In determining the optimal exposure times for near-IR observations, observers must weigh the trade-offs between exposure cadence and the contribution of detector noise. The desire to accurately subtract the rapidly varying OH emission drives one toward shorter individual exposures; we (the MOSFIRE team) have found from experiment that the characteristic timescale for variation of OH lines by more than 0.1% is ~30s, meaning that to optimize for removing OH, the background needs to be sampled on < 30 s timescales, usually through short exposures with small offsets along the slit (or slits). However, such observations are not optimal for obtaining the highest S/N in spectral regions between OH emission lines where the background is much lower. To take advantage of the low background (see the minimum count rates in the table), the noise from counting statistics in the background must be larger than the noise associated with reading the detector.

As listed in the table on the MOSFIRE detector page, the effective read noise upi can achieve depends on the number of Fowler pairs (non-destructive reads) selected in MCDS readout mode; for example, 8 reads yields 7.7e- rms noise, 16 reads gives 5.8e-, and 32 reads allows 4.2e-. Because the clock time per non-destructive read is 1.455 seconds, larger numbers of reads translate into additional overhead equivalent to N_pairs×1.455s, or 11.6 s for 8 reads, 23.3 s for 16 reads, 46.6 s for 32, etc.
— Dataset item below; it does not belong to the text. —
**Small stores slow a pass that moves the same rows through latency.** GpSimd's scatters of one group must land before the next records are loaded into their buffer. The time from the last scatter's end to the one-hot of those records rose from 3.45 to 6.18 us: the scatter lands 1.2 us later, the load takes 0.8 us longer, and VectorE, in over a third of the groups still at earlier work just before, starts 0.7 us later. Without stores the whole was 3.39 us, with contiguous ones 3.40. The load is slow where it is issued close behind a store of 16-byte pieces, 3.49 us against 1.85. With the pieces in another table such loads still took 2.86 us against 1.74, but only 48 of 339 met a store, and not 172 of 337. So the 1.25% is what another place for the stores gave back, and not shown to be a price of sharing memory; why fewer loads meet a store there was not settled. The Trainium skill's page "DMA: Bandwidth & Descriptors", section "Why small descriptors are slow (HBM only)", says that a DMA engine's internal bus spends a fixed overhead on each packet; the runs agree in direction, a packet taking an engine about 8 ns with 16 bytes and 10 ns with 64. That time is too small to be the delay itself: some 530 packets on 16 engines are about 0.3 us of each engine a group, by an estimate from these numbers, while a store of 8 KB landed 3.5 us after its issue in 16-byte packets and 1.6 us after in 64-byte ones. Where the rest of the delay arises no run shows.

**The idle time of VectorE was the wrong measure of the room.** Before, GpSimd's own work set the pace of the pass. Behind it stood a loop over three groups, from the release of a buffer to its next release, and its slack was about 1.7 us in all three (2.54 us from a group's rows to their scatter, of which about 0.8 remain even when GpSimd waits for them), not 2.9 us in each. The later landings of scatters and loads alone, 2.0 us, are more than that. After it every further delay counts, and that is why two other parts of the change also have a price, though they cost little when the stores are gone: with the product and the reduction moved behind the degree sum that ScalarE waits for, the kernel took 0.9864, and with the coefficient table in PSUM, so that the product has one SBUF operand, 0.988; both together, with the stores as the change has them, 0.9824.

The bottom line is that if accurate subtraction of OH emission from the night sky is important to your observing program (e.g., if your targets are bright and detector noise is not an issue) then dwell times at each nod position should be short, <=30 s. In general, though, one would like to achieve accurate background subtraction with the lowest possible noise both near OH lines and between them, where the sky is quite dark. This requires a compromise.

Recommended On-sky Exposure Times

Spectroscopic mode

Accounting for the brightness of the OH lines in each atmospheric band, we recommend the following readout modes and integration times for spectroscopy of faint targets. These are examples that have been tested on-sky with MOSFIRE and demonstrated to yield clean OH subtraction while simultaneously being nearly background limited in the darkest portions of the band between OH lines.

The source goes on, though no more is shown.